Pemba Dorje Sherpa

Personal information
- Citizenship: Nepal
- Born: 1977 (age 48–49) Beding, Dolakha District, Nepal

Climbing career
- Known for: Formerly recognized fastest ascent of Mount Everest (rejected in 2017); Summited Mount Everest 21 times; Guinness World Record for "Most siblings to have climbed Everest", together with 7 of his siblings;

= Pemba Dorje Sherpa =

Nepalese Sherpa mountaineer

Pemba Dorje Sherpa (born 1977) is a Nepalese Sherpa mountaineer. He was formerly recognized as setting the record for the fastest ascent of Mount Everest.

==Climbing career==
He was born in the village of Beding in Rolwaling Valley, Dolakha District. According to The Himalayan Database, he made his first successful ascent of Mount Everest on 17 May 2000, at the age of 23.

===Record Everest ascent and following disputes===
On 23 May 2003, Pemba Dorje Sherpa set a record for the fastest ascent of Mount Everest. He started from Everest base camp at 5,350m and reached the summit in 12 hours and 45 minutes, over four hours faster than the previous record set in 2000 by Babu Chiri Sherpa (16 hours and 65 minutes). This record was broken just three days later by Lhakpa Gelu, who finished the ascent in 10 hours and 56 minutes.

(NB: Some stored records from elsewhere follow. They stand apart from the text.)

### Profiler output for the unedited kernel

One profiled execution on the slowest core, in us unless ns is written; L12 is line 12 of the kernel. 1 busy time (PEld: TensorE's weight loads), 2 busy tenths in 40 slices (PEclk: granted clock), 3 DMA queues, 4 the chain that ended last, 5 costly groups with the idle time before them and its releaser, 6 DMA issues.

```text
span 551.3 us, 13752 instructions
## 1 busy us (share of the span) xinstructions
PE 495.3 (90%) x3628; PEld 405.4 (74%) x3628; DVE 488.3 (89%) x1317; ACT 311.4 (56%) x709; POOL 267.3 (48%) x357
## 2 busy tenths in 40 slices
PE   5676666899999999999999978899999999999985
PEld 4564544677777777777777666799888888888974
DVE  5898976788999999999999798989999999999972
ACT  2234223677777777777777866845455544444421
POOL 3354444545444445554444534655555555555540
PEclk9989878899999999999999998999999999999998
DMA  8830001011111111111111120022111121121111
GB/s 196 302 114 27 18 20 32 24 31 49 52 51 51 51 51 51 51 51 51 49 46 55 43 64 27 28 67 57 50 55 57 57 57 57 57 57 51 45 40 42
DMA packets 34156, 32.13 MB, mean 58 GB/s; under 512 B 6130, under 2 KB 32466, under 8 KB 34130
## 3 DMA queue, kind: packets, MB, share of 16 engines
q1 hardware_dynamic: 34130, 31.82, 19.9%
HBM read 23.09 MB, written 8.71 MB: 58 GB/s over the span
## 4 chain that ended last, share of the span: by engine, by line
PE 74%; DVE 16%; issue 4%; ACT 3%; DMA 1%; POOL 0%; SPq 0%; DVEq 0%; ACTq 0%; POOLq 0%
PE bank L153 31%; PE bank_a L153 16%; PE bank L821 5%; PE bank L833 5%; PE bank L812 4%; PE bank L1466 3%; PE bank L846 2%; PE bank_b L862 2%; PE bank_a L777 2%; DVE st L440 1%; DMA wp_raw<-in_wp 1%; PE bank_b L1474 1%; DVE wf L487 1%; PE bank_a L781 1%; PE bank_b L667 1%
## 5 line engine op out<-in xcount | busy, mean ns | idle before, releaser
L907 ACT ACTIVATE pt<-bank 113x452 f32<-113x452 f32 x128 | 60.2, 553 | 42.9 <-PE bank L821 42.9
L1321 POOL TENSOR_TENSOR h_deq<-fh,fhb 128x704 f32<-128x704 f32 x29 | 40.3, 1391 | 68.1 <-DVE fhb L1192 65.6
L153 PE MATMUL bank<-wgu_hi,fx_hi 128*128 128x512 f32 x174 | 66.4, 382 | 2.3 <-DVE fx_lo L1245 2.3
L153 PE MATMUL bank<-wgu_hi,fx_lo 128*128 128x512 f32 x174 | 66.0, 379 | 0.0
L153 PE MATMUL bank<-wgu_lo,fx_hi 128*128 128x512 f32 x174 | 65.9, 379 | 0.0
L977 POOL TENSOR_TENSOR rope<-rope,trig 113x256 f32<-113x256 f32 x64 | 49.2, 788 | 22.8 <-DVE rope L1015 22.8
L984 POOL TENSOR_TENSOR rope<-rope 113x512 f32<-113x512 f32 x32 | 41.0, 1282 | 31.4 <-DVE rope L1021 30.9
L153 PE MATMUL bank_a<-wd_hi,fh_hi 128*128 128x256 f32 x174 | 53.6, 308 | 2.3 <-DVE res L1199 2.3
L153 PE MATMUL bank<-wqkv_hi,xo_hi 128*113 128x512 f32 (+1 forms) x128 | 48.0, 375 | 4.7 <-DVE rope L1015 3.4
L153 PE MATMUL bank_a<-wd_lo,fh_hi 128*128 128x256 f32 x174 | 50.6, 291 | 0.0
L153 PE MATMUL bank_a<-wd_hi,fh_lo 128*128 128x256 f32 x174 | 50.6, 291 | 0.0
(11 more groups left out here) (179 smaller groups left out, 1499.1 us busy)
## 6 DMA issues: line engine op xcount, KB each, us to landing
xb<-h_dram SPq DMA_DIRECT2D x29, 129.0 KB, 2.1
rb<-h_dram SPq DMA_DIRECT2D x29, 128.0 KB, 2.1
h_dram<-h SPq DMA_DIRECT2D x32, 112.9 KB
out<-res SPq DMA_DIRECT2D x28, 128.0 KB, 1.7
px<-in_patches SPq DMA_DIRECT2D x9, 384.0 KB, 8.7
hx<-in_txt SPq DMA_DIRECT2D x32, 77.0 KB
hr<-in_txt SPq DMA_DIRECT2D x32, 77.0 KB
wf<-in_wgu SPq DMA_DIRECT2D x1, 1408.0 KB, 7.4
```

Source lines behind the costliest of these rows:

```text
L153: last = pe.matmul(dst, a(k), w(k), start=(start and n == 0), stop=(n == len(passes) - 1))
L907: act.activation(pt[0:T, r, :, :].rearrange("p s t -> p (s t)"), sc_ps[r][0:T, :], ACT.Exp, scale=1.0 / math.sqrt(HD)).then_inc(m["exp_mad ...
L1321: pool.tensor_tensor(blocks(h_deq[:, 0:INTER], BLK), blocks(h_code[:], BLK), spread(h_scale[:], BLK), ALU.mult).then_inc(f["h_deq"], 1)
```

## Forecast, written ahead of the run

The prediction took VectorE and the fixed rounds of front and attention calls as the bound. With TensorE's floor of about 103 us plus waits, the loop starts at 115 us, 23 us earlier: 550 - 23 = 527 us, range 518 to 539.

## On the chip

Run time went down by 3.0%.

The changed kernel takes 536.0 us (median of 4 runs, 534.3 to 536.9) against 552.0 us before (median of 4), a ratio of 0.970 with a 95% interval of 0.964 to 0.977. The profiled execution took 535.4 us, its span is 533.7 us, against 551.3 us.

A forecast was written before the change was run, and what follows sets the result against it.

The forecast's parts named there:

The following year, Pemba Dorje claimed to have beaten the record with a new fastest ascent of Mount Everest, taking just 8 hours and 10 minutes on 21 May 2004. Once at the summit, Pemba Dorje established radio contact with the liaison officer at base camp and described items that had been left behind by other climbers the previous day, to prove his successful summit. However, there is no photographic evidence, nor are there any eyewitnesses that could confirm the record, as Pemba Dorje was climbing alone that day. Only his starting time at Everest base camp was clearly documented. The record was subsequently called into question by the previous record holder and other climbers. After an investigation, the record was officially confirmed by Ministry of Culture, Tourism and Civil Aviation in September 2005, and Pemba Dorje was recognized as the world record holder by Guinness World Records.

In 2013, previous record holder Lhakpa Gelu filed a case against Pemba Dorje at the Supreme Court of Nepal. In November 2017, the court ruled in favour of Lhakpa Gelu and ordered Pemba Dorje to be stripped of his record, citing lack of evidence. Pemba Dorje's record has since been revoked by the Nepal Ministry of Tourism and Guinness World Records and Lhakpa Gelu is formally recognized as having set the Everest speed record.

===Other achievements===
Between 2000 and 2021, Pemba Dorje Sherpa has reached the summit of Mount Everest 21 times, which places him in the list of people with most Everest ascents.

Pemba Dorje Sherpa holds the world record for "Most siblings to have climbed Everest", together with seven of his siblings.

He has summited the eight-thousanders Lhotse and Manaslu.

He works in Nepal as a mountain porter and expedition coordinator on Mount Everest and other mountains. In 2021, he was part of the team that helped Hong Kong climber Ada Tsang Yin-Hung become the fastest women to climb Mount Everest in a record time of 25 hours and 50 minutes.